The province’s deficit this year is now forecast to reach $21.3 billion, $2.8 billion lower than forecast in August, when Alberta Premier Jason Kenney’s United Conservative government last provided a budget update.
The lower projected deficit would still make it the largest on record in the province.
“We are beginning to see early signs of a recovery,” Toews said but warned the province faces a “great economic challenge.”
“Earlier this year, Alberta was hit by a triple black swan event,” Alberta Finance Minister Travis Toews said Tuesday, referring to the COVID-19 pandemic, the resulting global drop in oil prices, and a worldwide recession amid lockdowns. “These three things have combined to hit Alberta and our resource-based economy much harder than other jurisdictions.”
Tuesday’s updated budget showed the province, home to Canada’s biggest oil producers, lost 360,900 jobs between February and April this year. While the province has since recovered 258,000 of those jobs, more than 102,000 people remain out of work compared with the start of the year.
The province now forecasts its unemployment rate will average 11.6 per cent this year and won’t return to pre-pandemic levels until 2023, when the jobless rate will climb back up to 6.8 per cent.
Alberta had been resisting stricter measures to contain the second wave of coronavirus infections over concerns about the economy and further job losses, even as other provinces such as Ontario and Manitoba have restricted economic activity to rein in rising coronavirus cases.
In June, Fitch Ratings downgraded Alberta’s credit to AA- from AA and revised its outlook to negative as a result of “sharply higher provincial borrowing during the pandemic-driven economic crisis.”
Similarly, in July, Moody’s Investors Service predicted that Alberta’s government revenues would be more challenged by the pandemic than any other province in Canada.

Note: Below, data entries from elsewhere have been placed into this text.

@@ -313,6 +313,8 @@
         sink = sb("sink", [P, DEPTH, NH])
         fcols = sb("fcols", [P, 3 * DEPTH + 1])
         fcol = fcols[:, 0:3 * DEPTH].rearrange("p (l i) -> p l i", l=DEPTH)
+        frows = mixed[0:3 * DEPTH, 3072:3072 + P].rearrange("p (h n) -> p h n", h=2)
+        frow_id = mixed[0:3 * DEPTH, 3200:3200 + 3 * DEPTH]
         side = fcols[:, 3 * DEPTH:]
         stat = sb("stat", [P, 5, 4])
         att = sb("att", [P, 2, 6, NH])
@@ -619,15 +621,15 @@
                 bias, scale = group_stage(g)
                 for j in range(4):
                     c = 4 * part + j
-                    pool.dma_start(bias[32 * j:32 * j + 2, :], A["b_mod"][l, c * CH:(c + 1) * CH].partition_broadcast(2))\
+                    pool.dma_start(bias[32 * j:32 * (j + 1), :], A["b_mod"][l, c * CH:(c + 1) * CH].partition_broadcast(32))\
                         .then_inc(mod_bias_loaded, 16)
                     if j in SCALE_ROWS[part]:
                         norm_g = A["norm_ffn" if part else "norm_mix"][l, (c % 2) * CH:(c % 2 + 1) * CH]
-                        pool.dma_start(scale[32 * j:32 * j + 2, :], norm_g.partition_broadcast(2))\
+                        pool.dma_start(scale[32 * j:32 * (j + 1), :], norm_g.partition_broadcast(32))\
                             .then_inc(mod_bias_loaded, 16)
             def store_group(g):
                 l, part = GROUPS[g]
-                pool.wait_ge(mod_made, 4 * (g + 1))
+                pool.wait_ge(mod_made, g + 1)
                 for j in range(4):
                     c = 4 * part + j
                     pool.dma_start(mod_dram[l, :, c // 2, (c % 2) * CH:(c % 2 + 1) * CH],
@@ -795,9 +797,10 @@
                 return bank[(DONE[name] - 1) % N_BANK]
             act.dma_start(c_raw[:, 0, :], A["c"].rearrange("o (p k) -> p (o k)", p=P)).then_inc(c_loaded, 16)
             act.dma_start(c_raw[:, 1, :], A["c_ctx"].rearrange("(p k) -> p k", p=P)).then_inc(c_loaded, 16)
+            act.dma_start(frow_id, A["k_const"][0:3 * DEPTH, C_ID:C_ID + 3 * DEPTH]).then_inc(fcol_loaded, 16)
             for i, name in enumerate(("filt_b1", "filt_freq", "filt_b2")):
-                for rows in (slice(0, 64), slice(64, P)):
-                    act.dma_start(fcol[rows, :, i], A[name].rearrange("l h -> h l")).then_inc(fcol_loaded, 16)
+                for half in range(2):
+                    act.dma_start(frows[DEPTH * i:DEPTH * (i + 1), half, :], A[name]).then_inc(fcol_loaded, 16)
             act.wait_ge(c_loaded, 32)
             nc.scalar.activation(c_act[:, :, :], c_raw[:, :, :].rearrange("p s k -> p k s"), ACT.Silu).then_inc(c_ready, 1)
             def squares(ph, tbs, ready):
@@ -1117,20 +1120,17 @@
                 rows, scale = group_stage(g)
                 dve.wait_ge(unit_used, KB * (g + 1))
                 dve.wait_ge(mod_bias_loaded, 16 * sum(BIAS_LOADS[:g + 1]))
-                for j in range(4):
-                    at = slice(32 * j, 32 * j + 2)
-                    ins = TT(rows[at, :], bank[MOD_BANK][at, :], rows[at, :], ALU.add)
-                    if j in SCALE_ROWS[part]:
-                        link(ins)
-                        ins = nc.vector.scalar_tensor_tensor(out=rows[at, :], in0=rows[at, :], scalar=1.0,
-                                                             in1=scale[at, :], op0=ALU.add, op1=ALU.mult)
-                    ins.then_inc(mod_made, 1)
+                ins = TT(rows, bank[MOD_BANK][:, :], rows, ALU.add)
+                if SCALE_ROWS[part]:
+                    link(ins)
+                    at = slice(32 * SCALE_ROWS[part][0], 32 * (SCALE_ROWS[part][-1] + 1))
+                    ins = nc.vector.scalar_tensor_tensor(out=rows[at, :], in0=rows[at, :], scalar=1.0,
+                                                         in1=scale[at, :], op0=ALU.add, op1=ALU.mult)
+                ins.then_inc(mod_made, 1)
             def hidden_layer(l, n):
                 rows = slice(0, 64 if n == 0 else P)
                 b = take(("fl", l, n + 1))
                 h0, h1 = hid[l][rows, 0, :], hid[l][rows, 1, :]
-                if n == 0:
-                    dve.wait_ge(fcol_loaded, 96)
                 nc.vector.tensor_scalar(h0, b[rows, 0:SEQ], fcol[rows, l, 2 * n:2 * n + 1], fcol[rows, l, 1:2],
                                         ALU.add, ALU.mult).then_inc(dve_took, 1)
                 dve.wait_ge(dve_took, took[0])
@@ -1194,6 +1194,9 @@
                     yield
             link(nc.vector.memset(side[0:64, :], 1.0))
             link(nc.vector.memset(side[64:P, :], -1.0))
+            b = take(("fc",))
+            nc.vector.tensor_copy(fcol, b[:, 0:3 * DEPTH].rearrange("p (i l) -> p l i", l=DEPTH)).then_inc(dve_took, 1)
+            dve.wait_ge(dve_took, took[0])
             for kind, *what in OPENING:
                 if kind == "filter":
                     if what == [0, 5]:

After four days of record-setting cases, including 1,549 newly identified cases on Monday, provincial cabinet ministers met to discuss new rules to limit the spread while trying to avoid a double-dip recession.
In the hours before the new COVID-19 restrictions were introduced Tuesday, Alberta’s fiscal update forecasted a real gross domestic product (GDP) contraction of 8.1 per cent in 2020.
That’s worse than the 7.3 per cent contraction forecast by The Canadian Imperial Bank of Commerce in a new report on Tuesday before the Alberta budget was released.
“The two largest oil-producing provinces of Alberta and Newfoundland & Labrador have the longest road to recovery due to the negative effect of both the pandemic and weak oil prices on their economies,” CIBC said in its 2021 outlook.
At the same time, energy sector investment in the province is expected to plunge 30 per cent this year.
As oil prices crashed this spring, producers in the province shut in 800,000 barrels per day of oil production and as a result the province expects total oil production this year to average 3.3 million bpd, or 250,000 bpd fewer than in 2019.
The crash has caused Alberta to revise its expectations for oil prices over the next three years, lowering its budget estimates considerably.
The province now expects the West Texas Intermediate oil price benchmark to average US$45 per barrel for the 2021/2022 fiscal year, compared with previous assumptions of US$55 per barrel, and US$54.90 per barrel in 2022/2023, down from an expected US$62.90 per barrel.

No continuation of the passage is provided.